How is it that the most sophisticated creatures on planet earth succumb, sometimes completely, to some of the most simplistic viruses, like the flu? We would expect that our bodies have seen every intruder possible in our evolutionary trek to becoming human – and should have developed a solution. But we haven’t.
In fact, diseases continually beat our best efforts to coral them. Just today the New York Times ran a story about the resurgence of a virulent form of malaria that appears resistant to even the newest drugs designed to defeat it. Back in 2003, the SARS epidemic swept around the world – into 37 countries, claiming 1,000 lives – in only a matter of weeks. Lest we forget bird flu and the continual fear that we may repeat the 1918 flu pandemic.
All of these examples serve as a reminder that human beings are no closer to having tamed mother nature than we were 50,000 years ago. So, what then is this evolutionary step that has made us so susceptible to microscopic pathogens? A fascinating physician-scientist may have uncovered the answer.

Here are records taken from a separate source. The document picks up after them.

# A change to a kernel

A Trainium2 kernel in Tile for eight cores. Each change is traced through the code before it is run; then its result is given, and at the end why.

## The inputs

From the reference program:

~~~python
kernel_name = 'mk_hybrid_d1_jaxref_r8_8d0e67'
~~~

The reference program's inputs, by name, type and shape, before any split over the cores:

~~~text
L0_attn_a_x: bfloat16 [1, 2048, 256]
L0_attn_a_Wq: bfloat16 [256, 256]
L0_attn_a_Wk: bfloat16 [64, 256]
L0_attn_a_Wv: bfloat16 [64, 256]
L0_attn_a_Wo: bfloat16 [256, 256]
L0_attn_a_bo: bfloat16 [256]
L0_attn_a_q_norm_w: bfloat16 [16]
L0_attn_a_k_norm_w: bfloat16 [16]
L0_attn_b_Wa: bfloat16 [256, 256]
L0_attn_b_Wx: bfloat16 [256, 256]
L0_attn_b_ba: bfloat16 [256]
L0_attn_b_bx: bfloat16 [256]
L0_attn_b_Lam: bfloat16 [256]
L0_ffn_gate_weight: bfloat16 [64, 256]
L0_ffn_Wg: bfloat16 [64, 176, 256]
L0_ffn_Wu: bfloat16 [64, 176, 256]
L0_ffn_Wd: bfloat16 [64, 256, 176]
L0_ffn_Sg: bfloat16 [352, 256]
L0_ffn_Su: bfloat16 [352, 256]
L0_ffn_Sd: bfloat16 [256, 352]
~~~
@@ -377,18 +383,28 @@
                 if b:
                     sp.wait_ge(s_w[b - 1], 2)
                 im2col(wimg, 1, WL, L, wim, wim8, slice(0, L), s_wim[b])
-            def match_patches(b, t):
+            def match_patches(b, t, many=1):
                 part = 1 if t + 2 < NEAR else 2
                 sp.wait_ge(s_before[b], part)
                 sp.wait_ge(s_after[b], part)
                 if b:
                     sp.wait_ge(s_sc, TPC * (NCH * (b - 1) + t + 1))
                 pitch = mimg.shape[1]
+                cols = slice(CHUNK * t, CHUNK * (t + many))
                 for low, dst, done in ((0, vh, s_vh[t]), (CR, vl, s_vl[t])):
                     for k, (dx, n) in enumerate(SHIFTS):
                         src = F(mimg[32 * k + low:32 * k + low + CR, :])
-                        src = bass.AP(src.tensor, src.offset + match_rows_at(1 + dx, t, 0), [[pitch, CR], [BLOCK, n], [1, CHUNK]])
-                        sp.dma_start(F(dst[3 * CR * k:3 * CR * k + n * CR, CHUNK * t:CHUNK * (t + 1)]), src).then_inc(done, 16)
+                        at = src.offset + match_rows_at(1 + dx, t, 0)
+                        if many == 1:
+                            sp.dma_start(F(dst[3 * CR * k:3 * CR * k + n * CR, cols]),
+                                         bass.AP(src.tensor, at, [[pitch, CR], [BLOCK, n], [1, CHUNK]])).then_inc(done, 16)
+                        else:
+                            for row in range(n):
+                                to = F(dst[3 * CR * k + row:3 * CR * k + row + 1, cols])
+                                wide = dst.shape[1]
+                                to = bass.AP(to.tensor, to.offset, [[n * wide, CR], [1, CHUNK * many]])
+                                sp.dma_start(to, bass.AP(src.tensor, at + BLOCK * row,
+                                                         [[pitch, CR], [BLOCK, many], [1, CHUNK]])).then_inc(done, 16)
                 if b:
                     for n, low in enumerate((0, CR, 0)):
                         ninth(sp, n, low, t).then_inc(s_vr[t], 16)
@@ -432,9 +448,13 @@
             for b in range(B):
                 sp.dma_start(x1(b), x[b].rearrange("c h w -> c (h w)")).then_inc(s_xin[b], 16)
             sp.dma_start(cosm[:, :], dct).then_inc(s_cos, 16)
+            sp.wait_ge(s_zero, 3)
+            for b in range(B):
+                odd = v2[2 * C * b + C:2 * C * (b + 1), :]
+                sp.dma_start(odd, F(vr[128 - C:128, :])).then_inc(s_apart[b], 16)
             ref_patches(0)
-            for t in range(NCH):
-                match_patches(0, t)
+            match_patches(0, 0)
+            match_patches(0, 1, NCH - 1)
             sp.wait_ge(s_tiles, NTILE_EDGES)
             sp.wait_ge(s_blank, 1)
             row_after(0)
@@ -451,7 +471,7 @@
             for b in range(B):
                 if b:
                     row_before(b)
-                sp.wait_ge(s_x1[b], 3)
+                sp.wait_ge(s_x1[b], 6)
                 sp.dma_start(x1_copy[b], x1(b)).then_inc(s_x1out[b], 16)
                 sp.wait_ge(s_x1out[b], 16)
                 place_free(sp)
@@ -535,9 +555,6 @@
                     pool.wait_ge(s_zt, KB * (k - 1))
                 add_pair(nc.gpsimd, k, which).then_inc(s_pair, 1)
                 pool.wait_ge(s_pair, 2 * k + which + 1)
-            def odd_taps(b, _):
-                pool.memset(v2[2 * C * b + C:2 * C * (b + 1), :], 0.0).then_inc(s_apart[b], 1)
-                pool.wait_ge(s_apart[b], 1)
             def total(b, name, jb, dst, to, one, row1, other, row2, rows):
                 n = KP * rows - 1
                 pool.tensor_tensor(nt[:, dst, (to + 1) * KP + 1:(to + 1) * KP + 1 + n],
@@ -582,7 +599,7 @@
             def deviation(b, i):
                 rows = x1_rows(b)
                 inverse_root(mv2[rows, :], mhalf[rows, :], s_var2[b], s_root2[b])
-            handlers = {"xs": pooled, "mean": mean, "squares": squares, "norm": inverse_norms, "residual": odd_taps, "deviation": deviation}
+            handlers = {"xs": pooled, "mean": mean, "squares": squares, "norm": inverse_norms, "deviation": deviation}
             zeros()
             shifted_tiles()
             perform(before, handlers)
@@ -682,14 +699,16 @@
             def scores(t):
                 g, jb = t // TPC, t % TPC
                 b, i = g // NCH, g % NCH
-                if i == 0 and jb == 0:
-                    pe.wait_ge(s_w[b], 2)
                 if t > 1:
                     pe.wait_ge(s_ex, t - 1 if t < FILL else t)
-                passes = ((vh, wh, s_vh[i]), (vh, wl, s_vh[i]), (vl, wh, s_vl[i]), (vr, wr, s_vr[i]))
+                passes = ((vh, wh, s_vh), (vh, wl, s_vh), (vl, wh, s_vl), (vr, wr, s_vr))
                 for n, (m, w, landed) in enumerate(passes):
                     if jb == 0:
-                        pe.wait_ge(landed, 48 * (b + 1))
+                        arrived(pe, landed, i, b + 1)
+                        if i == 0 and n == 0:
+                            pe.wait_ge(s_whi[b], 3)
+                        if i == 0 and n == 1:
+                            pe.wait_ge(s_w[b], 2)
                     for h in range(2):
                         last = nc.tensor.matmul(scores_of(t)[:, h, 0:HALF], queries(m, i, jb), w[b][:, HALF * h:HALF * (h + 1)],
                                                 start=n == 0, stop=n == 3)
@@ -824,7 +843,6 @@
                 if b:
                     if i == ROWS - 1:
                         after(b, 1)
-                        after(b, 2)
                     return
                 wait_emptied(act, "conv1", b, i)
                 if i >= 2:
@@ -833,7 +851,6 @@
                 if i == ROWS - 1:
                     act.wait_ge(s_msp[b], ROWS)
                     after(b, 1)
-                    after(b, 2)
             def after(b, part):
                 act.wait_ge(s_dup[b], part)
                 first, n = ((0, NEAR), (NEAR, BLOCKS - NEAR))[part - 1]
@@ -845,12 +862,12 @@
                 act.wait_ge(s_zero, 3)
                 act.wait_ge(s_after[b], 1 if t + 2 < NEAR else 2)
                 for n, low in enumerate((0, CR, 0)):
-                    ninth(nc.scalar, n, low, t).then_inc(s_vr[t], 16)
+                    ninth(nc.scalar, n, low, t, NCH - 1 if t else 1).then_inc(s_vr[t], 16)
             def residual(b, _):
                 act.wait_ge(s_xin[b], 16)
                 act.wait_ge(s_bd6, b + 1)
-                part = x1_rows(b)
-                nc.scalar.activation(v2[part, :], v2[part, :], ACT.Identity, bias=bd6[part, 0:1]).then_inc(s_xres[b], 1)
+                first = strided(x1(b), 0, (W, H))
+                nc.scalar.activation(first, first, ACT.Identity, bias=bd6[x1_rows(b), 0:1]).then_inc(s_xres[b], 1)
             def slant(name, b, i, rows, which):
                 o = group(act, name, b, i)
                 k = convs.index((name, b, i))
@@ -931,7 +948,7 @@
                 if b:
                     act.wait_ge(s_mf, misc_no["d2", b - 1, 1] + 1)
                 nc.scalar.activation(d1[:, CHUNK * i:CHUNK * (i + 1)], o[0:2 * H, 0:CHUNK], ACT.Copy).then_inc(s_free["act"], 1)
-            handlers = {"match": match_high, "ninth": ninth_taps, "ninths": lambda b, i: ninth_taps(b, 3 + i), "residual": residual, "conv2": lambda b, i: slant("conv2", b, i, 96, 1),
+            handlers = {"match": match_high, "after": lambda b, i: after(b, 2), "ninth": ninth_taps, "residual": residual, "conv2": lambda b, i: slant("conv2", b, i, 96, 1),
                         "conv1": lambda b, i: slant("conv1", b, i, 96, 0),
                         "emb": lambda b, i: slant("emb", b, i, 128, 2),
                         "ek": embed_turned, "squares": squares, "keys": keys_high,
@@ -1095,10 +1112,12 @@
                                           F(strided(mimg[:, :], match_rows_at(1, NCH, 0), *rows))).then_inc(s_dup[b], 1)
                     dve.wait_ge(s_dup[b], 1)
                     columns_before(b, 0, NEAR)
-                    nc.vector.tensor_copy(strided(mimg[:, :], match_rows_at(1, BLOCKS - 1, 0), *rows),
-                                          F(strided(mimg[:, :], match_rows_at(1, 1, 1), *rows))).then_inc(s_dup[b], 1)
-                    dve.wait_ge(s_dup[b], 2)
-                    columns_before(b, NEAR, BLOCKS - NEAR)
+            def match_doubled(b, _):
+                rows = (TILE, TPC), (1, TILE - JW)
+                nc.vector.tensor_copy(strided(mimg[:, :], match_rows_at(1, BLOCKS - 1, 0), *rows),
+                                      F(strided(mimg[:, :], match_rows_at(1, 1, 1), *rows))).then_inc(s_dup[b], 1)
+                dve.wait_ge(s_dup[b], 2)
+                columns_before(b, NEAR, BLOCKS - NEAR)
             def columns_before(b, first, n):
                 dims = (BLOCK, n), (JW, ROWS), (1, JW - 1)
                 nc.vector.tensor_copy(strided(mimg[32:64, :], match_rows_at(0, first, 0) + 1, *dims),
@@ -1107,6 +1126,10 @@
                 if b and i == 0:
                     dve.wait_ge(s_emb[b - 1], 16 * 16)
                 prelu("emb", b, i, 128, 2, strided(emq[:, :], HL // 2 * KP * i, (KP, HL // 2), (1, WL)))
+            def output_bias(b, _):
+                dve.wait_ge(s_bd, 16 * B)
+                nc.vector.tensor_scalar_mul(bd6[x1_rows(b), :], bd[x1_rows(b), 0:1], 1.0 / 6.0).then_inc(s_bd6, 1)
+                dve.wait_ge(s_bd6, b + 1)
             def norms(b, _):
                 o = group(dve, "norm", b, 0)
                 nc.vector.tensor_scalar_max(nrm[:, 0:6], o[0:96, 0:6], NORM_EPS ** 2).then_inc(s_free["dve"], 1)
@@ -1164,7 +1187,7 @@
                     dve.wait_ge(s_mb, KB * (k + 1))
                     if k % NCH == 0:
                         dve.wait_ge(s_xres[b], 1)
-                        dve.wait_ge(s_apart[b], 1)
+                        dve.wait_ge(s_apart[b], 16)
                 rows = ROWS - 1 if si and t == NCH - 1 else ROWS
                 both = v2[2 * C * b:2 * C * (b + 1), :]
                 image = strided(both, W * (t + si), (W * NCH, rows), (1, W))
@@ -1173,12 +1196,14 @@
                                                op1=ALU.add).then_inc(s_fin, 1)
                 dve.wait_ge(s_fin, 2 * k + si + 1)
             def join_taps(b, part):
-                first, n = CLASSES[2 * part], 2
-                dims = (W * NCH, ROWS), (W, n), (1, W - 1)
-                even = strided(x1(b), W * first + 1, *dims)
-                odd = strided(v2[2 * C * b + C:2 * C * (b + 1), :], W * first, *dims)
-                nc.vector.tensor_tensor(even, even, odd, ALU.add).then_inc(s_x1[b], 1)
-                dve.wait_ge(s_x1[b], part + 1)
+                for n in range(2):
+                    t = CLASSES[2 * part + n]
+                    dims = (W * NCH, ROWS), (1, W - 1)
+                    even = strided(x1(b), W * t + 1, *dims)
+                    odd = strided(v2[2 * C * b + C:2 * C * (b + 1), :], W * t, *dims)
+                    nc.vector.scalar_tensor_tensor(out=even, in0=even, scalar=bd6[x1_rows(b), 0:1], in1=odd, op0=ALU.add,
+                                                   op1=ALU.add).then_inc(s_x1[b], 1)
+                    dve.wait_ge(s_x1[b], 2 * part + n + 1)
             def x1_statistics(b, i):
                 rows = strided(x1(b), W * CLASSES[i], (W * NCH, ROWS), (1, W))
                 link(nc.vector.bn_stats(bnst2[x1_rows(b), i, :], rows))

A Man on a Different Mission
San Diego, California is not what comes to mind when you think ‘medical research‘. Over at the University of California San Diego, however, a group of researchers led by Dr. Ajit Varki are proving real, meaningful work can be done while it remains a constant, sunny 75 degrees outside.
Dr. Varki took a different path to get to where he is today, atop the research world – commanding his Glycobiology Research and Training Center at UCSD. He wasn’t thinking about the bird flu, AIDS or any other disease when he started out really. Instead, Varki was curious about the surface of cells from his initial studies of blood. In particular, he was perplexed by the complexity of the sugar molecules that make up the outside of a cell. He noted that:
“The cells in the body are not like the planet Mars; it’s like the planet Earth – it has all this stuff on it.”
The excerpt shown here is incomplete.